The internet is business-model neutral; it’s like the postal service, or the telephone — all it does is put suppliers in touch with consumers. The revolutionary new quality it adds is that it cuts out middlemen — if a supplier can make their existence known to a consumer, there’s no need for wholesaler warehouses, distributors, and a pavement-pounding sales force.

Enter Google. (…) Google’s revenue stream is predicated on their success as an advertising company first and foremost. (…) Google’s business model is to monetize all internet content by slapping advertising on it and positioning themselves as the most convenient find-everything-at-your-fingertips gateway.

I’m increasingly having a problem with the “information wants to be free” viewpoint — because it ain’t necessarily so, depending on how you define “information” and “free”. Bandwidth is in the process of becoming so cheap it might as well be free, at least by the standards of the 1990s, let alone any earlier decade.
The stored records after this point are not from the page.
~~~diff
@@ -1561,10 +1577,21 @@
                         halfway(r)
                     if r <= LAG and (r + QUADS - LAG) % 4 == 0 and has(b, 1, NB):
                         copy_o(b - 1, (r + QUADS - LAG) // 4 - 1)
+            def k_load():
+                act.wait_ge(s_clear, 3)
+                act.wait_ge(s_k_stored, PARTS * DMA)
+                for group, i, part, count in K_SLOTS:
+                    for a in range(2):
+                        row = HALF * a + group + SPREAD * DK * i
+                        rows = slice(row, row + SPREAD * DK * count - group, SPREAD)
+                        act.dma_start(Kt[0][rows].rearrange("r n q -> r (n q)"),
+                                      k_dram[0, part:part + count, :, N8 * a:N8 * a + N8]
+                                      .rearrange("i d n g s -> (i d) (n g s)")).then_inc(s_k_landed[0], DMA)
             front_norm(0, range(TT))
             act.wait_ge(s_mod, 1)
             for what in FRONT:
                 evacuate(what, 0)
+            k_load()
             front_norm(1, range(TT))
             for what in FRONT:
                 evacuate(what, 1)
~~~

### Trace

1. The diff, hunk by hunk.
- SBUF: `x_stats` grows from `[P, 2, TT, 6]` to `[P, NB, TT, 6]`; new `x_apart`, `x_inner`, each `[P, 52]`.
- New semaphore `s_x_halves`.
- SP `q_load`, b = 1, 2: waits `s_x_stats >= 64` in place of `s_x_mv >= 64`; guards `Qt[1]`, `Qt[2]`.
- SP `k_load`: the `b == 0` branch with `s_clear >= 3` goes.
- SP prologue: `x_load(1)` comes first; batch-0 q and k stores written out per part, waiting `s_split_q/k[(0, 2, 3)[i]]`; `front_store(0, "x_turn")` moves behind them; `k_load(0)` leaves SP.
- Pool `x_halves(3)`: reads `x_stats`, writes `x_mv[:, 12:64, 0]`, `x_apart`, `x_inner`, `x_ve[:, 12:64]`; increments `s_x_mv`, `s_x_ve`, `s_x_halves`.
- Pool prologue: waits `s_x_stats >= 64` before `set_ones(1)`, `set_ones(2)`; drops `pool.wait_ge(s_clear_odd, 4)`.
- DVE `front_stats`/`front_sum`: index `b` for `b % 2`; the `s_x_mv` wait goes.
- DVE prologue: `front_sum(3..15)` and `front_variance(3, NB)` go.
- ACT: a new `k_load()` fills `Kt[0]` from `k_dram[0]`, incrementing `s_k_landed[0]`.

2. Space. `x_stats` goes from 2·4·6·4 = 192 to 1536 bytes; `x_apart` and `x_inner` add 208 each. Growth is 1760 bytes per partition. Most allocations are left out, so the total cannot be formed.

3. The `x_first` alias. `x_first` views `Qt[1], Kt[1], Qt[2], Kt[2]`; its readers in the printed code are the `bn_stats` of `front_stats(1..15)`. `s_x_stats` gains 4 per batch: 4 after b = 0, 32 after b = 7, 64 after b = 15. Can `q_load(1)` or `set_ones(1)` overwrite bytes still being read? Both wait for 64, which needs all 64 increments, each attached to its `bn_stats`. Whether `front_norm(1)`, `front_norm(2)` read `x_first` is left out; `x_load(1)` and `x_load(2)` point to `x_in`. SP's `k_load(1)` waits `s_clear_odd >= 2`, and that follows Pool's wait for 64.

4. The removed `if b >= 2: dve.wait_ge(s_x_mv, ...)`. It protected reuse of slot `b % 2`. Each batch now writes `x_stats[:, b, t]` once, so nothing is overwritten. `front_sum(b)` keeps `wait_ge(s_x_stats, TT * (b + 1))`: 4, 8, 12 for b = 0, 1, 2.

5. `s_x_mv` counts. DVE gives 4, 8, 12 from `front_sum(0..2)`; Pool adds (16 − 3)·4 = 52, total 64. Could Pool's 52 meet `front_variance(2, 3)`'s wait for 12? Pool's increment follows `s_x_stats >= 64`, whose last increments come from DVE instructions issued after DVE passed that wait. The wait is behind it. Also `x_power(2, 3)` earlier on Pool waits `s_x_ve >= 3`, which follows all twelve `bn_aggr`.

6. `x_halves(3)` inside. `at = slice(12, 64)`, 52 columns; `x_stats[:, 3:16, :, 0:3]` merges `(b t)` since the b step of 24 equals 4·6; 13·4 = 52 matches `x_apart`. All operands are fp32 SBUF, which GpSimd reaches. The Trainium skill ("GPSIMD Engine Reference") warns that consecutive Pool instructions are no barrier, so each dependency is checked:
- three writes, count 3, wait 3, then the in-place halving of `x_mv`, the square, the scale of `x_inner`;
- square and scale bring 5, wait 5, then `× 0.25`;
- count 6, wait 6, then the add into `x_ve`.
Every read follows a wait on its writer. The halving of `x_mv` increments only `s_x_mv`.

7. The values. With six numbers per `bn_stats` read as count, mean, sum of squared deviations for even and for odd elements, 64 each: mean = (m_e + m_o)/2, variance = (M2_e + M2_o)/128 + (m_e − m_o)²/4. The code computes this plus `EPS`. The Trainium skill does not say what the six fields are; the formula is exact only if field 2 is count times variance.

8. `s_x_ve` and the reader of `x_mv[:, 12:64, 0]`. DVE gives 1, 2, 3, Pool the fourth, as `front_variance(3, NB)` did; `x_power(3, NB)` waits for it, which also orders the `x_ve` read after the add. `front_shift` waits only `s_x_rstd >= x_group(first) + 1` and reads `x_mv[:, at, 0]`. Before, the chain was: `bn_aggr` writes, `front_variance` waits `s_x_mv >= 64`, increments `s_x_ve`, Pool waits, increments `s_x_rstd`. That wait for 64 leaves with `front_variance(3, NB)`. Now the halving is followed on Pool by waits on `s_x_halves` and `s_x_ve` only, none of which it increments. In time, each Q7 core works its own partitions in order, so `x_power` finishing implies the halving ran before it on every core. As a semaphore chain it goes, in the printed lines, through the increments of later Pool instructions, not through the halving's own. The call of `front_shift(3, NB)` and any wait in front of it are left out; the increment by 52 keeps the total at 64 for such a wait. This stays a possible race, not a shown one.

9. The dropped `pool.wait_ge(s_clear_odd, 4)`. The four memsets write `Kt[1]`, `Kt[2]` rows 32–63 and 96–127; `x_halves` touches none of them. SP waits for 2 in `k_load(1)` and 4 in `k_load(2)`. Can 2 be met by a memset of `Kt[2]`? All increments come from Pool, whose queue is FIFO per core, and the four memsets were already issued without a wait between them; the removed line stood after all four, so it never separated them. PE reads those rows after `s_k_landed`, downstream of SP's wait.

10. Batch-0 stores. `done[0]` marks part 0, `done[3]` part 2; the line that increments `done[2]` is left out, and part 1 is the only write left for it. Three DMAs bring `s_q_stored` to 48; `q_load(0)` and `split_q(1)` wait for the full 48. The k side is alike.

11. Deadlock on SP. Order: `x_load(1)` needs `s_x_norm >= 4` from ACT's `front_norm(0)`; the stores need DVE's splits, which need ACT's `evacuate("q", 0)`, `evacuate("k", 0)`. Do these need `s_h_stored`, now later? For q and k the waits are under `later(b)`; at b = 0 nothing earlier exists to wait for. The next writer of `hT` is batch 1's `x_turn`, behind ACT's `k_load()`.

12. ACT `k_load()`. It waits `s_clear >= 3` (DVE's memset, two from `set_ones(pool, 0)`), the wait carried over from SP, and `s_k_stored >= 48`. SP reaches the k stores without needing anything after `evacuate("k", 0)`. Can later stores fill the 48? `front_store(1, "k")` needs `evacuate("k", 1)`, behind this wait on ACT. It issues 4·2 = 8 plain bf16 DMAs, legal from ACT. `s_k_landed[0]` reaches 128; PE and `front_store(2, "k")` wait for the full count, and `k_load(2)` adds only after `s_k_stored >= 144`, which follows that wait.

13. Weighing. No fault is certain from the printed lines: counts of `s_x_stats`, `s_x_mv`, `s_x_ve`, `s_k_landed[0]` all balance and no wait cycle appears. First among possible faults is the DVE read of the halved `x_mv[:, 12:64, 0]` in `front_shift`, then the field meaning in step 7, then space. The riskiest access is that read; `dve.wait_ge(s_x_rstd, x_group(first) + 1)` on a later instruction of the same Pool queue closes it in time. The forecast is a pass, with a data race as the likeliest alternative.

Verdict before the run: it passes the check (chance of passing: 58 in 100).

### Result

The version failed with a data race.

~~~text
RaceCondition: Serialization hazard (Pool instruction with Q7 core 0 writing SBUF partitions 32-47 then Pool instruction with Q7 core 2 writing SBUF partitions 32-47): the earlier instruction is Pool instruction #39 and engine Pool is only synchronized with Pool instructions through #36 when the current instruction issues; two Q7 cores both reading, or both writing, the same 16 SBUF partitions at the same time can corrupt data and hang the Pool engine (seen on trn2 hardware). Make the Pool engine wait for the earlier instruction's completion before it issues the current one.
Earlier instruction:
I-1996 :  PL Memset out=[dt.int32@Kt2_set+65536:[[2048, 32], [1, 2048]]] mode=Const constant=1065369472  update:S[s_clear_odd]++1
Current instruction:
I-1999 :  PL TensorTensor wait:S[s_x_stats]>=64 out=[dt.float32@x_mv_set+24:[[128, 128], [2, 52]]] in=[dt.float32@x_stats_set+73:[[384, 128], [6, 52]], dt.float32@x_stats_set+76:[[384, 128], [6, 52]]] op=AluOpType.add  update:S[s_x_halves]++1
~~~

Information is another matter, though. Not all information is created equal, and the cost of compiling and producing something new is disproportionately high.

Paper books are going to be around for a long time to come, but I’m betting on the ebook cannibalizing the mass-market paperback by 2020 at the latest — which is where half the paper book revenue stream comes from. Hardcovers pay much better than paperbacks, but far fewer people are willing to pay for them. (…) But the ebook shift is potentially catastrophic: ebook royalties are typically in the 15-30% range, but the cost of e-goods in general is being deflated towards the $1.99 price point by the App Store model pushed by Apple and their competitors. Amazon aren’t helping either (…) Not only does it mean less royalties for the authors, it means less money for the publishers — or, more importantly, their marketing divisions.


So I’m trying to figure out what constitutes a workable business model in the post-Google age for someone who wants to earn a living by writing.

This is the kind of questions that the recording industry seldom raise, instead hiding their heads in the sand chasing pirate copying.